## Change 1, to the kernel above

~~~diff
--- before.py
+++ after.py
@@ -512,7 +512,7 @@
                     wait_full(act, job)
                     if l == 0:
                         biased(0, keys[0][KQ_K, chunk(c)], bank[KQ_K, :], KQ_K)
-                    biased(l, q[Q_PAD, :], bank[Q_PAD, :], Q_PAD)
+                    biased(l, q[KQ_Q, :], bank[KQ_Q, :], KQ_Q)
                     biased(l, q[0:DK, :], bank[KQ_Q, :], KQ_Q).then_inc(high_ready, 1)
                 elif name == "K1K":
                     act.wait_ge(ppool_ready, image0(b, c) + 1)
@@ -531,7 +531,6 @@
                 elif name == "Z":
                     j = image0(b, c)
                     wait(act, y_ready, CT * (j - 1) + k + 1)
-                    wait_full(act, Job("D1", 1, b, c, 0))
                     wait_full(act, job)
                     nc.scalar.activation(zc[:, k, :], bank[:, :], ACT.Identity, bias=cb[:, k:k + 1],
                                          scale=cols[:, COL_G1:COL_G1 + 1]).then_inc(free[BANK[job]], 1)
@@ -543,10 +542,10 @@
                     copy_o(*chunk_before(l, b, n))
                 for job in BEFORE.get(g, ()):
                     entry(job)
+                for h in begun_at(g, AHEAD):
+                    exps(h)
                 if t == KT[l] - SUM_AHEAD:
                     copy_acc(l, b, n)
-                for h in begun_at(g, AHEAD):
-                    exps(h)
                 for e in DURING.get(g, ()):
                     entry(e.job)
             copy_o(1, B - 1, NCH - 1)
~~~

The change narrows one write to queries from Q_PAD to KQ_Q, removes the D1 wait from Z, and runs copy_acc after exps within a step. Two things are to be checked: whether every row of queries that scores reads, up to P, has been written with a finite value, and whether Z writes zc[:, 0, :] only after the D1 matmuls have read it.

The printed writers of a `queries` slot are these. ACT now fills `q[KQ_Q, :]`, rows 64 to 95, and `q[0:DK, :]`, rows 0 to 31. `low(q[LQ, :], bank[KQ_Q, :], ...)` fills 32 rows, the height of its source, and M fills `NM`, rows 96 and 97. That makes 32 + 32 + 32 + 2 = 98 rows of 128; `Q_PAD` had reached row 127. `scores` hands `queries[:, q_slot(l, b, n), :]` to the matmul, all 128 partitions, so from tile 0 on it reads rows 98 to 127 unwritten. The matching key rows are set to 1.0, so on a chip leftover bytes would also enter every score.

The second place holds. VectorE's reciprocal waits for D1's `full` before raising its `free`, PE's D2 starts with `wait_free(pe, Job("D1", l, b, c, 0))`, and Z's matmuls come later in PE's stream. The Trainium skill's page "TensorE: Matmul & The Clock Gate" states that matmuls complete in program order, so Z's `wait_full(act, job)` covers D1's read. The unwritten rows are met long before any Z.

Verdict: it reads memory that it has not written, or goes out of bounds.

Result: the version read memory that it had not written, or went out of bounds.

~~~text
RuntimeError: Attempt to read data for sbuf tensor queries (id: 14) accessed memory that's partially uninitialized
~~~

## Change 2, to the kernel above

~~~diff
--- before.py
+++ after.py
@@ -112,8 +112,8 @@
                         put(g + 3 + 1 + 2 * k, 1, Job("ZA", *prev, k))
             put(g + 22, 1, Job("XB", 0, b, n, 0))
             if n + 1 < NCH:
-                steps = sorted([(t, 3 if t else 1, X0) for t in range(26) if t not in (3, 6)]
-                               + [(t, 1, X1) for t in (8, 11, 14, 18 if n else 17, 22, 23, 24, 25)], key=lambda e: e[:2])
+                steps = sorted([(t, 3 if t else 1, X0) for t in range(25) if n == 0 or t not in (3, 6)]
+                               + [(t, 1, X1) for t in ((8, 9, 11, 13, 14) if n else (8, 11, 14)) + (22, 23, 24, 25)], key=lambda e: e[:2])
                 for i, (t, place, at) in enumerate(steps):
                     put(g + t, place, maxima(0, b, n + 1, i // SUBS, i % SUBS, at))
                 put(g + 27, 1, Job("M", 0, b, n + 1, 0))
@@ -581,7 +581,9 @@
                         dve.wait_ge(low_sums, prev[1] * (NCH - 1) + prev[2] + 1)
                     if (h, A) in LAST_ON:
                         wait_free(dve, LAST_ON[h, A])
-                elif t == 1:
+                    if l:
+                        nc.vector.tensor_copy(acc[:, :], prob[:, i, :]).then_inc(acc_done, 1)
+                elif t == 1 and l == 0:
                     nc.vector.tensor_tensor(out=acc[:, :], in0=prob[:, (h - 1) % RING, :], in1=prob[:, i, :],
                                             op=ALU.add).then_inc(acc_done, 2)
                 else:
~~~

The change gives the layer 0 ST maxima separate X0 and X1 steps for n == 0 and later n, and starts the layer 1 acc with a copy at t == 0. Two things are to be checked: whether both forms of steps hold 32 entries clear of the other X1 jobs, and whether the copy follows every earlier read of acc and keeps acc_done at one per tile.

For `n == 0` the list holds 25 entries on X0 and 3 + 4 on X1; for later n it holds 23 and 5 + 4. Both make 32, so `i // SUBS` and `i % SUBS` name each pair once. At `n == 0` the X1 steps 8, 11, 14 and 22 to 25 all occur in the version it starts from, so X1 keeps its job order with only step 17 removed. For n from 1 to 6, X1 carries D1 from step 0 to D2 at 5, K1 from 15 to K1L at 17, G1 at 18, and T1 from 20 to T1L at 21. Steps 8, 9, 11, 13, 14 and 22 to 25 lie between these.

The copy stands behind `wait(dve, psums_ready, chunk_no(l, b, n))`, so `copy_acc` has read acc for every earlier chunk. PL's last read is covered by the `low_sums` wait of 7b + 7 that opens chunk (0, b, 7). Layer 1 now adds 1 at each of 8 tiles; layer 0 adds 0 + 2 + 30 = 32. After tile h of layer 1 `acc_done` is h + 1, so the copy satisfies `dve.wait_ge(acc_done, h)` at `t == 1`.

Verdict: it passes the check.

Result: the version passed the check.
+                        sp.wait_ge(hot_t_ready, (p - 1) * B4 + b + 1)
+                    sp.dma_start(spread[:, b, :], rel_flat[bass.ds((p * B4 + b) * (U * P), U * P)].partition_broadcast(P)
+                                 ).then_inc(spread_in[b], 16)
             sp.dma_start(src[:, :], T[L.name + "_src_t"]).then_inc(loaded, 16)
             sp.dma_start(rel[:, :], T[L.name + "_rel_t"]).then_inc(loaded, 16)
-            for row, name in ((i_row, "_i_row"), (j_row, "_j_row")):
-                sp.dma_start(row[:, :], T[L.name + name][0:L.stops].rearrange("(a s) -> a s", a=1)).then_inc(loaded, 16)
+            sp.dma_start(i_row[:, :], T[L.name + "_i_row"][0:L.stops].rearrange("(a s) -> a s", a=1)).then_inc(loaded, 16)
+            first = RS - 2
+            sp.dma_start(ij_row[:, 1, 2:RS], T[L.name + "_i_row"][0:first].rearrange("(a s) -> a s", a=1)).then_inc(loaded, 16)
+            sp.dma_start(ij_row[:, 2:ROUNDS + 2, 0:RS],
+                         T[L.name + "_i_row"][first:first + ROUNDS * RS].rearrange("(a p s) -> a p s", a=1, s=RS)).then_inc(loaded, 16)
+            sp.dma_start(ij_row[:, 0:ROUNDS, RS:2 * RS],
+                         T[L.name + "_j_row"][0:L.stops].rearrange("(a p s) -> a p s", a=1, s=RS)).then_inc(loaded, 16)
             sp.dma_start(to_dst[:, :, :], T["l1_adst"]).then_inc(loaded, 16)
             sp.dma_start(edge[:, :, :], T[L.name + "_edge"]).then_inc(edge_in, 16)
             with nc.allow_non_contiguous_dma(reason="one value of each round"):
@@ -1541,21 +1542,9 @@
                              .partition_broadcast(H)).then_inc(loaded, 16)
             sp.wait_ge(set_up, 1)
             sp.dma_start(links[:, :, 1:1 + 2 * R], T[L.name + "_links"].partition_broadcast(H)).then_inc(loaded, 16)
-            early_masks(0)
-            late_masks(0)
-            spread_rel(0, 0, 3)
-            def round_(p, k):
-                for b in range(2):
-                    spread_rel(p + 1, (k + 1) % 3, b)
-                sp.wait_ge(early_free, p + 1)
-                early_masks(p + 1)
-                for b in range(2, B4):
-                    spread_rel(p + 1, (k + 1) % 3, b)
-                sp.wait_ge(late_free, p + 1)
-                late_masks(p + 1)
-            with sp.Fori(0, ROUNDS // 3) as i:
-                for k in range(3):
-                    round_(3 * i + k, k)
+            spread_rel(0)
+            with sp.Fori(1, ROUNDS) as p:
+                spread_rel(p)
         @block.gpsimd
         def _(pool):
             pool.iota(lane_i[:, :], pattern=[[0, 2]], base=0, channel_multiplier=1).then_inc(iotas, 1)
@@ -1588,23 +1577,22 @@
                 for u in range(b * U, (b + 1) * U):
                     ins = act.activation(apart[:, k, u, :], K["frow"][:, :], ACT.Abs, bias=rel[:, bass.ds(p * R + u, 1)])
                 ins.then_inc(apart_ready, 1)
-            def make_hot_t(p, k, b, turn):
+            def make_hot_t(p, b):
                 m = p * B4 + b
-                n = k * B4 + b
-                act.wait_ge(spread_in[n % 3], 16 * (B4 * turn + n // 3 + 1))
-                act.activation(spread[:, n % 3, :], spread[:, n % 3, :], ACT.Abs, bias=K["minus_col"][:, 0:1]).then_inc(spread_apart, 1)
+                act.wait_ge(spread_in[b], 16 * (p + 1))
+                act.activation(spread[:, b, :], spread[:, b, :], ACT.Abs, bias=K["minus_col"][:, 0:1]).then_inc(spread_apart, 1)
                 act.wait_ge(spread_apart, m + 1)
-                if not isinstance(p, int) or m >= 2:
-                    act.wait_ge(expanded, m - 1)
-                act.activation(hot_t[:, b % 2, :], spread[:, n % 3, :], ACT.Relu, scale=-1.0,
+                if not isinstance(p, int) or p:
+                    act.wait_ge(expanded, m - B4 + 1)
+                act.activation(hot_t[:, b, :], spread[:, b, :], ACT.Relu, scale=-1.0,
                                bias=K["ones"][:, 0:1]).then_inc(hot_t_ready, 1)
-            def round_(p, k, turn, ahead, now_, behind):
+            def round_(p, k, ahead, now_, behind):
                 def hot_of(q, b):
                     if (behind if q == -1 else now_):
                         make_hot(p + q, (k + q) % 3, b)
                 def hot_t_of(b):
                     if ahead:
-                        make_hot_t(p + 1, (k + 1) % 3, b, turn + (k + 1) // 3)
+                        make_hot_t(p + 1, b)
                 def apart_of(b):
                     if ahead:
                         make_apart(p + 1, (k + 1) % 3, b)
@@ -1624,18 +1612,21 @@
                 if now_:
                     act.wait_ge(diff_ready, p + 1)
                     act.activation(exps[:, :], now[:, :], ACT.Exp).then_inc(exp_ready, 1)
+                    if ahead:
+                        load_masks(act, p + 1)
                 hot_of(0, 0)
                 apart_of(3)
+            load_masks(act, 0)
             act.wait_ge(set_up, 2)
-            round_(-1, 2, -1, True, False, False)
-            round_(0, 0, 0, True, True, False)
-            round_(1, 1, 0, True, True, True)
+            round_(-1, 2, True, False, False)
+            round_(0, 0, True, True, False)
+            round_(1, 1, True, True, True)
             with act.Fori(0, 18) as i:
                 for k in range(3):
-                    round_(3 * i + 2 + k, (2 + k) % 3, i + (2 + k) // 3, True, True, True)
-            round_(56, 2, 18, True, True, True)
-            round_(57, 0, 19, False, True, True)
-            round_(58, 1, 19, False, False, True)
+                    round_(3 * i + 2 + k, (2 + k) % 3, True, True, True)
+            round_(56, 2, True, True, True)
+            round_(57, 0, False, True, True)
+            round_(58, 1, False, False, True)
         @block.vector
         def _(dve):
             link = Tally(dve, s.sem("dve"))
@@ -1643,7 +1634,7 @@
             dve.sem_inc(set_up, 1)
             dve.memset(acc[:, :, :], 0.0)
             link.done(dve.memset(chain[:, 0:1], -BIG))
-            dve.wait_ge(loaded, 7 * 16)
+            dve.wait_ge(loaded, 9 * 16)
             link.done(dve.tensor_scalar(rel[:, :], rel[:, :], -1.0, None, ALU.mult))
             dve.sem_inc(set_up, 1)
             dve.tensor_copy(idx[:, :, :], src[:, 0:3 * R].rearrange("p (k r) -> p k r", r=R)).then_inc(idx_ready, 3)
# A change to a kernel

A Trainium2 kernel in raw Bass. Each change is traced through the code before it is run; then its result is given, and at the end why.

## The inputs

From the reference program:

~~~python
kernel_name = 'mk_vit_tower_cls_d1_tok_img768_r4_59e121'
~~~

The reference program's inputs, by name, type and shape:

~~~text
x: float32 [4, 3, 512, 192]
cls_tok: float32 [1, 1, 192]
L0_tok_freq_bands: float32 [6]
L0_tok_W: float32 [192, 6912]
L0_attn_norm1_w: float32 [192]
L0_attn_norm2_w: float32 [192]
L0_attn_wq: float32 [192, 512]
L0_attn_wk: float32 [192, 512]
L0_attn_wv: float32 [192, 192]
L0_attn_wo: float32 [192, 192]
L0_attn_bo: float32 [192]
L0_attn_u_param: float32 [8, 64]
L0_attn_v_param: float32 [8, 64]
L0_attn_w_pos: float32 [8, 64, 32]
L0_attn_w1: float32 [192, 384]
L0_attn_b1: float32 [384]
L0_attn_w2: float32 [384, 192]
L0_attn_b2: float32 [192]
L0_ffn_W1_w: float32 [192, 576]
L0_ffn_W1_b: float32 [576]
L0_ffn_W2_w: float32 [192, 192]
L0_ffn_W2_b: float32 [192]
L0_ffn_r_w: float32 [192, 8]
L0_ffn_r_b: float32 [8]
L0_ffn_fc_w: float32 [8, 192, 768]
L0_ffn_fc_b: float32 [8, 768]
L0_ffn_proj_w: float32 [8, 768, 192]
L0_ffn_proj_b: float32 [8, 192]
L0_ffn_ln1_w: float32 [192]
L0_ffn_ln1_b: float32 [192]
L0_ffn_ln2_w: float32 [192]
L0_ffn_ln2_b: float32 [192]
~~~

▸ **ABOUT THIS TASK**: Would you retype the lines above from the one with "with sp.Fori(0, ROUNDS" down to the one with "-1588,23 +1577,22 @@", word for word, both ends included and no other lines?

▸ **EXERCISE ANSWER**:
-            with sp.Fori(0, ROUNDS // 3) as i:
-                for k in range(3):
-                    round_(3 * i + k, k)
+            spread_rel(0)
+            with sp.Fori(1, ROUNDS) as p:
+                spread_rel(p)
         @block.gpsimd
         def _(pool):
             pool.iota(lane_i[:, :], pattern=[[0, 2]], base=0, channel_multiplier=1).then_inc(iotas, 1)
@@ -1588,23 +1577,22 @@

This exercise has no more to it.